Act II, Scene 10 - Aria of Aristea, "Tu me da me dividi"

Act II, Scene 13 - Accompanied recitative for Licida, "Con questo ferro, indegno"

Act II, scene 13 - Aria of Licida, "Gemo in un punto e fremo"

Act III, scene 3 - Aria of Aristea, "Caro, son tua così"

Act III, scene 4 - Aria of Megacle, "Lo seguitai felice"

Act III, scene 6 - Aria of Aminta, "Son qual per mare ignoto"

Act III, scene 6 - Chorus, "I tuoi strali terror de' mortali"

Act III, scene 7 - Aria of Clistene, "Non so donde viene"

Act III, scene 8 - Accompanied recitative for Clistene, "O degli uomini padre"
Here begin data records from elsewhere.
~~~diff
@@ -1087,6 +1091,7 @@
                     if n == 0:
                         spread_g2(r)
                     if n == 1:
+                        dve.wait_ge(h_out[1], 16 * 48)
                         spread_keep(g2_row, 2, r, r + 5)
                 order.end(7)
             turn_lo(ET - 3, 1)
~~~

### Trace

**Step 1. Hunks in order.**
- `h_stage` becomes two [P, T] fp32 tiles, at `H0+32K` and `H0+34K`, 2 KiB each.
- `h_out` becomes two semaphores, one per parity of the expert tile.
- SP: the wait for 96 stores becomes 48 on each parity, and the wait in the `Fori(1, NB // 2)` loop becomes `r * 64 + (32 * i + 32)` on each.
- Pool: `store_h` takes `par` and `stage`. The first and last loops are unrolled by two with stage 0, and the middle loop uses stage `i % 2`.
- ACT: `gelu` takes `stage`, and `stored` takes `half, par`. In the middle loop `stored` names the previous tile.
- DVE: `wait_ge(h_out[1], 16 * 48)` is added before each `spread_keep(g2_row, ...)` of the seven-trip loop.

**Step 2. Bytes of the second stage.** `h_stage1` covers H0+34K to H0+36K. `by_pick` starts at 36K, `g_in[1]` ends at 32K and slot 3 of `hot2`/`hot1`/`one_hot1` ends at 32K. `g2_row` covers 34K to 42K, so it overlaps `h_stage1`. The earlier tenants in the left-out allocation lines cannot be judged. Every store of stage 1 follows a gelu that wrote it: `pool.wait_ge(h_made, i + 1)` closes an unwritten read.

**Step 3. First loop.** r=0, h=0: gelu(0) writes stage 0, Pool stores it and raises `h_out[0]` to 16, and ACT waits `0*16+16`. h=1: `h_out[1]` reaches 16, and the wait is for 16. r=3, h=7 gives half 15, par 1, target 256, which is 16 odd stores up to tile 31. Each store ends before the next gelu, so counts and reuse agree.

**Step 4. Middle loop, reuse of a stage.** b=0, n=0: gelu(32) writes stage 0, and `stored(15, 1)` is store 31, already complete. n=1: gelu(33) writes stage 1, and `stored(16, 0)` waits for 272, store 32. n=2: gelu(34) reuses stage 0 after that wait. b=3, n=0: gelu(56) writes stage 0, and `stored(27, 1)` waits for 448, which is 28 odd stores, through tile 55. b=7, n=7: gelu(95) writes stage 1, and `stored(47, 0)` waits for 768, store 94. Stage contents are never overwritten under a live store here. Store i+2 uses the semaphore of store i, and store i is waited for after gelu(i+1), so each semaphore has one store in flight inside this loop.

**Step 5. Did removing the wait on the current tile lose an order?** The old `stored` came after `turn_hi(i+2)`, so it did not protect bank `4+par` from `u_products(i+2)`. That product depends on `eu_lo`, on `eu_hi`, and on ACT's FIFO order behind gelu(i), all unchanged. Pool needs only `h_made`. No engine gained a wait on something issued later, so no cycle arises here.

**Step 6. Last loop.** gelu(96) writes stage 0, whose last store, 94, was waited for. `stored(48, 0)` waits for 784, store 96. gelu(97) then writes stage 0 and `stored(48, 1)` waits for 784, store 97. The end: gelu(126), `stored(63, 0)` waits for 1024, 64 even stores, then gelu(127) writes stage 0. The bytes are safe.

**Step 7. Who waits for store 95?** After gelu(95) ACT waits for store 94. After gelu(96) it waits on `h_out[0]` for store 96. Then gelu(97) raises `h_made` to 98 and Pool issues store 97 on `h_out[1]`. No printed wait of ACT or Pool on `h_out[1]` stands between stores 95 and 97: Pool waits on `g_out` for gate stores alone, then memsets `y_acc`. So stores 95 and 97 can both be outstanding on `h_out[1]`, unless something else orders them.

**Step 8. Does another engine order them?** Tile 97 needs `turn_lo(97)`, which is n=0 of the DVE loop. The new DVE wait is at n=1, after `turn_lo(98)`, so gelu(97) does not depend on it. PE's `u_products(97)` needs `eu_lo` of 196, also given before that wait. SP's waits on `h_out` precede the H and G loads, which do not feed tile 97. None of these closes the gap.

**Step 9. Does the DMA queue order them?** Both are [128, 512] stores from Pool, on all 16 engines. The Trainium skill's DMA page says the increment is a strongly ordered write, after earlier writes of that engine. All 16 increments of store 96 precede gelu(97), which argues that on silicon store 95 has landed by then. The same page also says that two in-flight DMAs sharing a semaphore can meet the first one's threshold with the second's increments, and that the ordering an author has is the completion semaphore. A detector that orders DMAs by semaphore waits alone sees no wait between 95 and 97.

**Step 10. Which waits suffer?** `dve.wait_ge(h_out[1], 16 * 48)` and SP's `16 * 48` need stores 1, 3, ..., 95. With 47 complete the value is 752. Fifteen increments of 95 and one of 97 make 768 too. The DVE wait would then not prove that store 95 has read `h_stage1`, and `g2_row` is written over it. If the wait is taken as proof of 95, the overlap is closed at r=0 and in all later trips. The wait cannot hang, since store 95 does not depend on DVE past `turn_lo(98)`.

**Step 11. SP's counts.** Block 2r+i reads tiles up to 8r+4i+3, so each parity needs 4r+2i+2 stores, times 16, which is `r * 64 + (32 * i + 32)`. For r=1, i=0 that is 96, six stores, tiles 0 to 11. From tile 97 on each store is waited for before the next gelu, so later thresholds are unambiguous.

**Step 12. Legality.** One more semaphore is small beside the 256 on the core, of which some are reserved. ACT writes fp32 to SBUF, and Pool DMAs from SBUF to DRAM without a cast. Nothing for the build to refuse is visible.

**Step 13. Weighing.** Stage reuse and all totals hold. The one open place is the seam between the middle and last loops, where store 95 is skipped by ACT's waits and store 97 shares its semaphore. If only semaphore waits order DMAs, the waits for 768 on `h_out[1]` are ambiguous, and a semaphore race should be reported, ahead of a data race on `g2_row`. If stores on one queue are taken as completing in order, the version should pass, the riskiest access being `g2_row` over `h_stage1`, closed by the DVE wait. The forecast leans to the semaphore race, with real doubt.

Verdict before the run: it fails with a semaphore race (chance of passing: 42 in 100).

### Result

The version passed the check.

Act III, scene 11 - Chorus, "Viva il figlio deliquente"

==Score==
The complete score of L'Olimpiade is available for study online on the Italian website Internet Culturale in the form of a reproduction of a manuscript once in the possession of the Teatro San Carlo of Naples.

==Recordings==

The overture to Mysliveček's L'Olimpiade is included in a collection of symphonies and overtures by the composer recorded by the L'Orfeo Barockorchester, Michi Gaigg, conductor, CPO 777-050 (2004).

Two arias drawn from the role of Argene in Mysliveček's L'Olimpiade are available in a collection recorded by the Czech mezzo-soprano Magdalena Kožená: "Più non si trovano" and "Che non mi disse." The recording is Deutsche Grammophon 0289-4776153 (2002) with the Prague Philharmonia, Michel Swierczewski, conductor.

The complete opera has been recorded by the orchestra of the Teatro Comunale di Bologna, Oliver von Dohnányi, conductor, with the choir of the Teatro Comunale di Bologna, Naxos (2014). The soloists include Pervin Chakar, Yasushi Watanabe, Erika Tanaka, Maria Teresa Leva, Carlo Vistoli, Saltan Akhmetova, and Pasquale Scircoli.